I just don't understand people. I could really never be deliberately mean to someone or just treat someone like nothing, and not have it bother me. But I guess everyone's different.
Really, I don't believe that I'm that bad of a person. So, why does everyone seem to think it's okay to treat me like that? I can only take so much of it. And I think I've hit that limit.
I wish someone would tell me if there was honestly something really screwed up with me, or if I was a bad person. Seriously. Because I try to be my nicest...try...but it doesn't stop people from treating me like shit.

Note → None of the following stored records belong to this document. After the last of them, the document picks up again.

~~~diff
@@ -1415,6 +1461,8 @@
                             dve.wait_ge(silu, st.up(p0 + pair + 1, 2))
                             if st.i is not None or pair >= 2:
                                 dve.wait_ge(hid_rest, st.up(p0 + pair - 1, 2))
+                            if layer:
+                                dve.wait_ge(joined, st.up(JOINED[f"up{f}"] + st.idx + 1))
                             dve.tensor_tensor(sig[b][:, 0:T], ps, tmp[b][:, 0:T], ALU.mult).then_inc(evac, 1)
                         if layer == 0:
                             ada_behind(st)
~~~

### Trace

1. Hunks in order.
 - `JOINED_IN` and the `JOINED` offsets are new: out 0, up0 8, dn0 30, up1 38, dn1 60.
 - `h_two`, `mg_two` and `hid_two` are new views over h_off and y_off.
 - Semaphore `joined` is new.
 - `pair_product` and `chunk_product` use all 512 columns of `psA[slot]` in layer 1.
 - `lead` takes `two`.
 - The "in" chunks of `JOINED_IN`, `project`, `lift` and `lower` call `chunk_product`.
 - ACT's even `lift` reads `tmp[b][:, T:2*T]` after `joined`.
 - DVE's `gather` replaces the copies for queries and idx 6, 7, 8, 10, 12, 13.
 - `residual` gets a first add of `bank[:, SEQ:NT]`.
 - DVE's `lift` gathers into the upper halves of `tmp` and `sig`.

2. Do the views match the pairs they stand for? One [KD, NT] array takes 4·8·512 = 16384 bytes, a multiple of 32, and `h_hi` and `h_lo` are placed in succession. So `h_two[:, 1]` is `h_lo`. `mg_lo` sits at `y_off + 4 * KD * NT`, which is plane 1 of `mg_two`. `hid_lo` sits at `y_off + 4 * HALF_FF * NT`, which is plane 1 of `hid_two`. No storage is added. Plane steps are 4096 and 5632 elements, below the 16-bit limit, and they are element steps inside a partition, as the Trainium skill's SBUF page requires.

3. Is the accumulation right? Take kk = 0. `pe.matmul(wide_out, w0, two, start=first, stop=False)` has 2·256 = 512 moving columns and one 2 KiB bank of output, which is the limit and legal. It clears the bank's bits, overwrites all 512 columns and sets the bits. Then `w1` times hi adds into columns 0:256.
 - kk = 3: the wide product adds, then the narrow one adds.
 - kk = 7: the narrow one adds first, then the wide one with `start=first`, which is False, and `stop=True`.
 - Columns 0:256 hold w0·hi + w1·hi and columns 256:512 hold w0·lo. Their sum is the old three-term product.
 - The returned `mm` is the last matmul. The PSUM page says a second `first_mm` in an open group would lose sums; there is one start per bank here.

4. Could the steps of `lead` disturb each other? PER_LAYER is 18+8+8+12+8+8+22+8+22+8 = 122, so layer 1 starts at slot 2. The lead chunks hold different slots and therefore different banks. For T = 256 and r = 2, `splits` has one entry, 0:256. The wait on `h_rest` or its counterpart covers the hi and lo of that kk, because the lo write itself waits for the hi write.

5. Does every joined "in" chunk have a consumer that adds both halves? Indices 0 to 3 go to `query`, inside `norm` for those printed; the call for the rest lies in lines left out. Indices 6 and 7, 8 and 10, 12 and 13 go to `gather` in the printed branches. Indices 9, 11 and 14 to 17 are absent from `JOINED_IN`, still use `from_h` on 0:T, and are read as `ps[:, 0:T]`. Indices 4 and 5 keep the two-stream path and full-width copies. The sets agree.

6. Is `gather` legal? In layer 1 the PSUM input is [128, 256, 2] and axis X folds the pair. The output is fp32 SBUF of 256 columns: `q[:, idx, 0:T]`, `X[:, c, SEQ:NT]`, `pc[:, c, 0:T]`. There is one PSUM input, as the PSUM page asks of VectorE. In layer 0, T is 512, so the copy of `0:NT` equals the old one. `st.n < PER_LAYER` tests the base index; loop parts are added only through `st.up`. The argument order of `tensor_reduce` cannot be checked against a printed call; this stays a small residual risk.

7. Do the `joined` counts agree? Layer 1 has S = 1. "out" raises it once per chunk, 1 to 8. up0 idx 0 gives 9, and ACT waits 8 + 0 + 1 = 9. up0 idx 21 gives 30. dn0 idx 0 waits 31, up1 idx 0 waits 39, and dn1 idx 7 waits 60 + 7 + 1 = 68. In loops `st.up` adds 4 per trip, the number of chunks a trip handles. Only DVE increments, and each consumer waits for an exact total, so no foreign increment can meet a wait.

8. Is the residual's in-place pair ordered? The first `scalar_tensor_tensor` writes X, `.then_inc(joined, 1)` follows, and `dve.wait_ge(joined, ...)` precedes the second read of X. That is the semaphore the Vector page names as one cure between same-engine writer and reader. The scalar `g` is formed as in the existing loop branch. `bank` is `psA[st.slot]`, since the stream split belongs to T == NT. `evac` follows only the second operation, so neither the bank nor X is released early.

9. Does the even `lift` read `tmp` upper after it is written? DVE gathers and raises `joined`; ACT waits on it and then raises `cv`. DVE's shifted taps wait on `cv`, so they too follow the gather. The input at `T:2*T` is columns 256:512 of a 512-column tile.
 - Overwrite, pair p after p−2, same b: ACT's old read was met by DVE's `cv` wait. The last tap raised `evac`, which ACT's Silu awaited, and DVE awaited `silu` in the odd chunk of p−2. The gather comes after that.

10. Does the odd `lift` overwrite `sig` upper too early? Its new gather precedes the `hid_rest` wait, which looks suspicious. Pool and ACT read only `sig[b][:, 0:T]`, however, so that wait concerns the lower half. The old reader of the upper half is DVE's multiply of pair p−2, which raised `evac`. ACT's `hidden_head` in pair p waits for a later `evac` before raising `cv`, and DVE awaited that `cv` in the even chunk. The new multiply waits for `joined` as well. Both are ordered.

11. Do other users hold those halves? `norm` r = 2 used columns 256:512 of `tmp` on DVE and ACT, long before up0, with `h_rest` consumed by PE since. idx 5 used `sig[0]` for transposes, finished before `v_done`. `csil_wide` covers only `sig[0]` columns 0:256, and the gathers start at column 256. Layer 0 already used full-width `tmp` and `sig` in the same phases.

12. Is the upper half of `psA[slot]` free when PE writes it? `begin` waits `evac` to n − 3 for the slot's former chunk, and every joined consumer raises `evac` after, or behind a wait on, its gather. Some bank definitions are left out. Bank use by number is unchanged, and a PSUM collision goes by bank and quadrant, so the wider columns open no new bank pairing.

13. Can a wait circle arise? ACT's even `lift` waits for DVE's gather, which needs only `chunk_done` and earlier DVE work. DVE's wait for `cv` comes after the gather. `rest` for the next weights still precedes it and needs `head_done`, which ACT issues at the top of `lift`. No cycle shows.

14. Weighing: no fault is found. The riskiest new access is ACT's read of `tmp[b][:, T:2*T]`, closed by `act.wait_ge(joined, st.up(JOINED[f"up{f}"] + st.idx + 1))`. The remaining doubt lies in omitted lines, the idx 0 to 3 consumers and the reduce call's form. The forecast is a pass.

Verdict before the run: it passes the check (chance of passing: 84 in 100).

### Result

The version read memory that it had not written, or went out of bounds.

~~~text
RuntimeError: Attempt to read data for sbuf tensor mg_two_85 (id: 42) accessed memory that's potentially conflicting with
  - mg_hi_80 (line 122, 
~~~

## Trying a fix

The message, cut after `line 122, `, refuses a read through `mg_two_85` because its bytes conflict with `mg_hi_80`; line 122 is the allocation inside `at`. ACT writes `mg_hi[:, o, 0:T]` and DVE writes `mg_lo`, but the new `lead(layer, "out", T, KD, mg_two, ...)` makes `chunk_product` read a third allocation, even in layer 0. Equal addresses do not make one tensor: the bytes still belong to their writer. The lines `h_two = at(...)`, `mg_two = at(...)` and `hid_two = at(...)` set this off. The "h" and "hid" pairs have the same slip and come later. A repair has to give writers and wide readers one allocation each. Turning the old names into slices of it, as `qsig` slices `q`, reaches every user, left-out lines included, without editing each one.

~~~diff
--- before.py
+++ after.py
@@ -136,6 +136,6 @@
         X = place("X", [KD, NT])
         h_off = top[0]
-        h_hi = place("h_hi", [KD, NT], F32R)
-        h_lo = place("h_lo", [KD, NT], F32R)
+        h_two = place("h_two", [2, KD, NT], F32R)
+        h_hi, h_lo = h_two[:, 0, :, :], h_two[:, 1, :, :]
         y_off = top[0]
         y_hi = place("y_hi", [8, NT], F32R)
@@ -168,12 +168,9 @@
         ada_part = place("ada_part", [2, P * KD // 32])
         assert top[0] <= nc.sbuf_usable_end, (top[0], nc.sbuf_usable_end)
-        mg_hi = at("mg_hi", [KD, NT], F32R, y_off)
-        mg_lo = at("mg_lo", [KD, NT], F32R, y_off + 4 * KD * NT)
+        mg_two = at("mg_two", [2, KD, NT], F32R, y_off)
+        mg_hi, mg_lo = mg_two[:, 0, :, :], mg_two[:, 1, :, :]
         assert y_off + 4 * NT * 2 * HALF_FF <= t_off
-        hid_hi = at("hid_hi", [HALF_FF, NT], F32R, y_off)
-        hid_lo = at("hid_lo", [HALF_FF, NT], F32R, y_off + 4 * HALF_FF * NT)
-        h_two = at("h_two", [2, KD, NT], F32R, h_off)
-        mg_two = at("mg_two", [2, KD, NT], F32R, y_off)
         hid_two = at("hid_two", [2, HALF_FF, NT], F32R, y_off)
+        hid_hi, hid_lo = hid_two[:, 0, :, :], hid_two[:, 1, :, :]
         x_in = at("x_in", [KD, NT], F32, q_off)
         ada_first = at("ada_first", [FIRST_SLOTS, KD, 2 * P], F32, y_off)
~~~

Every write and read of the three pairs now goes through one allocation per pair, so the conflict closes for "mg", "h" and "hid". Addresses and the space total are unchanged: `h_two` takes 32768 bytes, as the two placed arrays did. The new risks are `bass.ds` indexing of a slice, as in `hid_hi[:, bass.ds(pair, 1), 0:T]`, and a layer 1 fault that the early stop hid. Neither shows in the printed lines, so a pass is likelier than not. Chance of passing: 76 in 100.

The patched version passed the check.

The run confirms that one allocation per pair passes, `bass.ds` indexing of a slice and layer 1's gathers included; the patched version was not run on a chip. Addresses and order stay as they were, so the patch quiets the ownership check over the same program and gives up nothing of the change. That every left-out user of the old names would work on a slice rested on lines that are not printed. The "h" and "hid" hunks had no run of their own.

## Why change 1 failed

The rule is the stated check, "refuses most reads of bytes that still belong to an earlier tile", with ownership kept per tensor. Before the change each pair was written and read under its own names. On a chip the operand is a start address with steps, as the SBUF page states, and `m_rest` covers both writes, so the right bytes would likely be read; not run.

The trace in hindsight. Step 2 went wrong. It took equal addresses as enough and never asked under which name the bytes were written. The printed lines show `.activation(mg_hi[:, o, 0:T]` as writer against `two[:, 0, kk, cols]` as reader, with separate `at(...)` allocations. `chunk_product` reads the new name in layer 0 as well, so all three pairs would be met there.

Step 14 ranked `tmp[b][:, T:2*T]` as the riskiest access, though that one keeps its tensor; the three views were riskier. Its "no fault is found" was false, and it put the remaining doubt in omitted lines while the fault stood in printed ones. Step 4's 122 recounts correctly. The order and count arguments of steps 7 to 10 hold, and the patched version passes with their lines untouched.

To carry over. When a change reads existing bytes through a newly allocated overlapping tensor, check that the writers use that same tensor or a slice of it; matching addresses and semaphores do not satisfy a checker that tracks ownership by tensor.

Whatever. I don't mean to go on and on about it but it hurts to have these people taking me for granted constantly. It's NOT okay to do that to people. I have feelings, just like everyone else and I'm getting so tired of being treated like this.
I am so terrified of being alone. And that's what I've been feeling for the longest time. I wish someone would give me a chance. But maybe, asking for love is way too much to ask for.
That's all I want though. I'm not asking for the world. I don't need to have all the attention a person can give. I just want someone to love me. That is ALL I'm asking for. And it really hurts knowing that I'm not going to get it...
I would open up my heart to that right person. I just need to find that right person first, and feel that they are for real. But no one seems to want to get to know me that well. I always end up being the "friend," or that person that people know they can get certain things from.
I don't want to cry over this anymore.